Houston-based ExpressJet, he thinks, made a mistake in spurning takeover inquiries from SkyWest, especially now that Continental Airlines has declined to renew its flying agreements for the bulk of ExpressJet's 50-seat jets. With $70 million in losses last year, what other viable choice does it have?
A possible solution: Hook up the regionals with the big guys. With large airlines cooling the merger talk among themselves right now, experts think the better play is to go after small carriers that can feed passengers to long-haul flights, especially the lucrative international routes. The regionals' small workforces don't bring the same kind of antagonistic seniority problems to a merger that a pairing of two large airlines does, so labor issues aren't likely to kill a deal.

"You're not putting two gorillas in a cage, you're putting a gorilla in with a mouse," says Marick Masters, a professor at the Katz Business School at the University of Pittsburgh who specializes in the airline industry.
Some regional airlines are hanging tough. SkyWest, based in St. George, Utah, grew profits 9.2% last year on $3.3 billion in revenue. The company's 70-seat planes, notes Mann, operate more efficiently per seat than the standard 50-seaters most small airlines use. He also likes Republic Airlines, which counts a lot of fuel-efficient Embraer jets among its 219-plane fleet.
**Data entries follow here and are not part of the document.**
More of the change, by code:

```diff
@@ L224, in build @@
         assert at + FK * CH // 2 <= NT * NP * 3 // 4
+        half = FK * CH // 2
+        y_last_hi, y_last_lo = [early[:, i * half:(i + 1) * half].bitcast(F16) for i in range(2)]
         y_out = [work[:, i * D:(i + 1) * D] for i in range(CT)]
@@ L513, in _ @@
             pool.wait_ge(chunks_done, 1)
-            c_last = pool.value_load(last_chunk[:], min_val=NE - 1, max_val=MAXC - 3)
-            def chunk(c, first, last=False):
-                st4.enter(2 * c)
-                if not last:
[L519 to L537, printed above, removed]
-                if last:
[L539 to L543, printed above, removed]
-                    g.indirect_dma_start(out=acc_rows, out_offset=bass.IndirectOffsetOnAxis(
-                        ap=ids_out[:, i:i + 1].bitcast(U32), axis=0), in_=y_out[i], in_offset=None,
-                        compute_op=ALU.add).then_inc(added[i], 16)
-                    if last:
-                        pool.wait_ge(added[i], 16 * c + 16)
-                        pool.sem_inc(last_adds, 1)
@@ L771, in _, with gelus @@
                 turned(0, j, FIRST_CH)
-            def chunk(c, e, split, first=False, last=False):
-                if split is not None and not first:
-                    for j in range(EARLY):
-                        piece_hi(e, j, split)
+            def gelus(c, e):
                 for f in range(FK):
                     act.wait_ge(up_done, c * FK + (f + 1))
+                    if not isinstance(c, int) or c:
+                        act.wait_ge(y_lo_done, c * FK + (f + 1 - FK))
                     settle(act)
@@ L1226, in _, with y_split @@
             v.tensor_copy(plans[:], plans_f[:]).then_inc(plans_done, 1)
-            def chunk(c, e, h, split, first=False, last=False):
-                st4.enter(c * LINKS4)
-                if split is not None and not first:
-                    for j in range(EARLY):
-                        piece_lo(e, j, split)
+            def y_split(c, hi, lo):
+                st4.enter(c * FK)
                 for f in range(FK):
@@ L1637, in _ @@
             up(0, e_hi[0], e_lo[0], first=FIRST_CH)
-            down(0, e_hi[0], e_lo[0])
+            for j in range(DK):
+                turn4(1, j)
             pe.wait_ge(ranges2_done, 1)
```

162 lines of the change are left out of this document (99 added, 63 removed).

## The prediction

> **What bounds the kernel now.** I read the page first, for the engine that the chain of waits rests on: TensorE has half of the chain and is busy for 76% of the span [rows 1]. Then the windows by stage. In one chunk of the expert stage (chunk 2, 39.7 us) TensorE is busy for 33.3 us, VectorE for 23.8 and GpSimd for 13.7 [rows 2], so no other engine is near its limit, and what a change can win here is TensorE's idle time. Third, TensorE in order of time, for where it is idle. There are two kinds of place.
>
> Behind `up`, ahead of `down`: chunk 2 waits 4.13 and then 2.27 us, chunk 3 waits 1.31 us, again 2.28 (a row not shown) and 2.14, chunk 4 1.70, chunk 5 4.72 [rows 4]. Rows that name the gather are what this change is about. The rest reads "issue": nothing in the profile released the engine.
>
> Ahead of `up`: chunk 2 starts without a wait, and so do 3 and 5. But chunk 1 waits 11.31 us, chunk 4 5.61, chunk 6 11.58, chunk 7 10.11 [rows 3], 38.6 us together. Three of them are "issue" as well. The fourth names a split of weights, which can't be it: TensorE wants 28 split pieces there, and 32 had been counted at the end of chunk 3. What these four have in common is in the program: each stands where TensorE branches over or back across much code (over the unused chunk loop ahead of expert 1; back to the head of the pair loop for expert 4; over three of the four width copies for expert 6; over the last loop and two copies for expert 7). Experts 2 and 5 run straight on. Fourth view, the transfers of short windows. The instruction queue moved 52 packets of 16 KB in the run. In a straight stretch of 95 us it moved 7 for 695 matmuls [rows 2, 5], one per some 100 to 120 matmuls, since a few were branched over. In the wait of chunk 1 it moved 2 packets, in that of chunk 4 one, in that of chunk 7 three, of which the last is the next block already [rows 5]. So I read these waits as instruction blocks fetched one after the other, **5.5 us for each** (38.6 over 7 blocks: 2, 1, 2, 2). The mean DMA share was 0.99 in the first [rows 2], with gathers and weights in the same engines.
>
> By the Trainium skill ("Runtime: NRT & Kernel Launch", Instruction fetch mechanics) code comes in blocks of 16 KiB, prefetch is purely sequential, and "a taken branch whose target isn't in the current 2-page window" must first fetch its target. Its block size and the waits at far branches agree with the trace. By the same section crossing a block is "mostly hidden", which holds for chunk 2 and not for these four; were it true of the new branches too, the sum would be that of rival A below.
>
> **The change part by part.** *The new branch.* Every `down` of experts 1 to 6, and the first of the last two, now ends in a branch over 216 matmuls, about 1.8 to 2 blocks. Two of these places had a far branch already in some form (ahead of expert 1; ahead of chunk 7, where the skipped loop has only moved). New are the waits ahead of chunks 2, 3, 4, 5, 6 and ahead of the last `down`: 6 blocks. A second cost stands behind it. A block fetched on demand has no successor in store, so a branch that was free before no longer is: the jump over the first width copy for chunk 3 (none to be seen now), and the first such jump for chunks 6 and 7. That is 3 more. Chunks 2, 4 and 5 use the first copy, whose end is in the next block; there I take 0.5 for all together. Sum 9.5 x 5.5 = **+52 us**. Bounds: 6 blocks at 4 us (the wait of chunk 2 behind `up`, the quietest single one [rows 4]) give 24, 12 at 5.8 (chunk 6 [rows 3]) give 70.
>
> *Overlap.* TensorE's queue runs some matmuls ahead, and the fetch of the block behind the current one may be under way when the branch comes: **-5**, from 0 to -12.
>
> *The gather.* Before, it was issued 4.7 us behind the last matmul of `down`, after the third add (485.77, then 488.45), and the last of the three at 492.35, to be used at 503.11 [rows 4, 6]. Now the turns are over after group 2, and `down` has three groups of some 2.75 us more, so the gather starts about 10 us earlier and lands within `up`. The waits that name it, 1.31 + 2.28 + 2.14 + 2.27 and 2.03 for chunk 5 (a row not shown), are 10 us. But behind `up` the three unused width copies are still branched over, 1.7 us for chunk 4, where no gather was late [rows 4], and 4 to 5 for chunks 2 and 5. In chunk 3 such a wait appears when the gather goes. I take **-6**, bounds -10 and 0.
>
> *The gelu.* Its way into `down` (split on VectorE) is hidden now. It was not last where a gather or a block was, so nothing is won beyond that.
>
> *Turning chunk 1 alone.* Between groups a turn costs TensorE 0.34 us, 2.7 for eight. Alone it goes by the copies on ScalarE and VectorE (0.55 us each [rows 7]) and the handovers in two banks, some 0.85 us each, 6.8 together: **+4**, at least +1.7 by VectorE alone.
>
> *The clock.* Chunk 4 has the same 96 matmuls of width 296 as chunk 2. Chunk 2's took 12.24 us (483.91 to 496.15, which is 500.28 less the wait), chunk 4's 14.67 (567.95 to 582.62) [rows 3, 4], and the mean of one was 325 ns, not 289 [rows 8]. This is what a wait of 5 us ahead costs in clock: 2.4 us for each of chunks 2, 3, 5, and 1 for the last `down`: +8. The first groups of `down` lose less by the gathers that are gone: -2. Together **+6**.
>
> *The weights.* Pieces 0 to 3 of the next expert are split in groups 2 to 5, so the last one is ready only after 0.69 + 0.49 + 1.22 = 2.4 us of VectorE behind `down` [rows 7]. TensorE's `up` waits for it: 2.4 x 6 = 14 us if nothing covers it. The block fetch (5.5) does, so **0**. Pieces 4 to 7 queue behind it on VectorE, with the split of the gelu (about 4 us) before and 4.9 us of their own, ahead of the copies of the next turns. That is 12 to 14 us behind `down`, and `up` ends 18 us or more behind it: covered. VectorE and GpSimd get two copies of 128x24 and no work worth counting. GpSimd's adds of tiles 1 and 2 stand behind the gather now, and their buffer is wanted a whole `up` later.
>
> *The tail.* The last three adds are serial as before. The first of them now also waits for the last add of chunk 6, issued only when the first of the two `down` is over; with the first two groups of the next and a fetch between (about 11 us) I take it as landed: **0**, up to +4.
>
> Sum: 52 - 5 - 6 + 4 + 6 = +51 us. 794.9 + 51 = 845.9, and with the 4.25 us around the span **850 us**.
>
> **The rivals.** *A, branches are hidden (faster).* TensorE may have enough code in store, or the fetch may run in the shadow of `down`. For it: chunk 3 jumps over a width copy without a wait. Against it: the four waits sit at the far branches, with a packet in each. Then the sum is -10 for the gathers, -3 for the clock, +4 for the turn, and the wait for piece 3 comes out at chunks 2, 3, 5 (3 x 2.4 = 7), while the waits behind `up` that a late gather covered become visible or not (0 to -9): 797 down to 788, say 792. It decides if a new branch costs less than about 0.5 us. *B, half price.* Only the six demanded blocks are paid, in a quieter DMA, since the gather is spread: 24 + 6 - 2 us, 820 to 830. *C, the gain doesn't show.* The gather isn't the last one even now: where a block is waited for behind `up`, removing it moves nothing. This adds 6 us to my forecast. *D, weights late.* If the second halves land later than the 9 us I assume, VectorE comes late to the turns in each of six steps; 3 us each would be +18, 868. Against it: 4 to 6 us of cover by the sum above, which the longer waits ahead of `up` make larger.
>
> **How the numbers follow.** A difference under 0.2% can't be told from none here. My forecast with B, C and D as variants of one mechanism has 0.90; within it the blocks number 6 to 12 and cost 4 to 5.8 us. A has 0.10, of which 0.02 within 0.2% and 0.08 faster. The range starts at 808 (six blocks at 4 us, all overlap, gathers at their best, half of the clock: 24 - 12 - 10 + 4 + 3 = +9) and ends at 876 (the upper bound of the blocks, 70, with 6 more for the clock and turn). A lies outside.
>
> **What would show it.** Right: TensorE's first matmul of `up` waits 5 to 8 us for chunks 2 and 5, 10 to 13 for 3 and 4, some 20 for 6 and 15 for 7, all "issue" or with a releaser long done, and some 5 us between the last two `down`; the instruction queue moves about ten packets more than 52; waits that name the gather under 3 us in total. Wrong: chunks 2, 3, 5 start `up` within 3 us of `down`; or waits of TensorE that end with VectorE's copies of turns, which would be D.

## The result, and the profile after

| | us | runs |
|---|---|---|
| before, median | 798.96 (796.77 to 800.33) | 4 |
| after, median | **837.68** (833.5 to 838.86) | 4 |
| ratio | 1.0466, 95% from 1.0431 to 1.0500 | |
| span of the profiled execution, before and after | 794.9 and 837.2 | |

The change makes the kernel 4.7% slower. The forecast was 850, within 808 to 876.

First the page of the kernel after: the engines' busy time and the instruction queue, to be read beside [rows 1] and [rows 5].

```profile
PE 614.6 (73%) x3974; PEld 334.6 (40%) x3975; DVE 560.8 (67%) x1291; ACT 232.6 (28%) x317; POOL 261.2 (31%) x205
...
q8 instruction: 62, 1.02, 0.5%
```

Republic turned a profit of $82.8 million last year, up from $79.5 million in 2006.

Still, the overcapacity that continues to fill the skies, along with $128 oil, means that all small airlines expect to have a tough road ahead.
"I think they'll all be looking for [merger] opportunities," Masters says.
And where do JetBlue and Southwest Airlines, two 'tweener airlines that fit somewhere between a major and a regional, fit into all of this? Experts think both can survive on their own, and Southwest, thanks to the impressive results of its fuel hedging program, has a big leg up.

Known for investing in new gates each time the majors retrench during a down cycle, Southwest will do so again this year, Mann figures. Should the U.S. Department of Transportation, as expected, take some slots away from the majors at New York's JFK and LaGuardia airports, expect Southwest to move in, giving it a foothold in a new city with lucrative routes.

Things are less rosy at JetBlue, which just announced it would delay the purchase of 21 Airbus 320A jets it planned to add to its fleet. Its shares are trading just above $4, near an all-time low. Born as a discount airline, JetBlue is raising fares faster than anyone in the industry right now. That makes the company more reliant on strong customer service and other niceties, like its leather seats and DirecTV, to deliver a better passenger experience than its competitors.

"It's now a value proposition more than a price proposition," says Mann. The good news: Other airlines won't be able to fully duplicate JetBlue's on-board features anytime soon. They generally can't be retrofitted onto existing planes, so airlines have to wait and order them on new ones. Given the current cash-starved environment, that will take a while.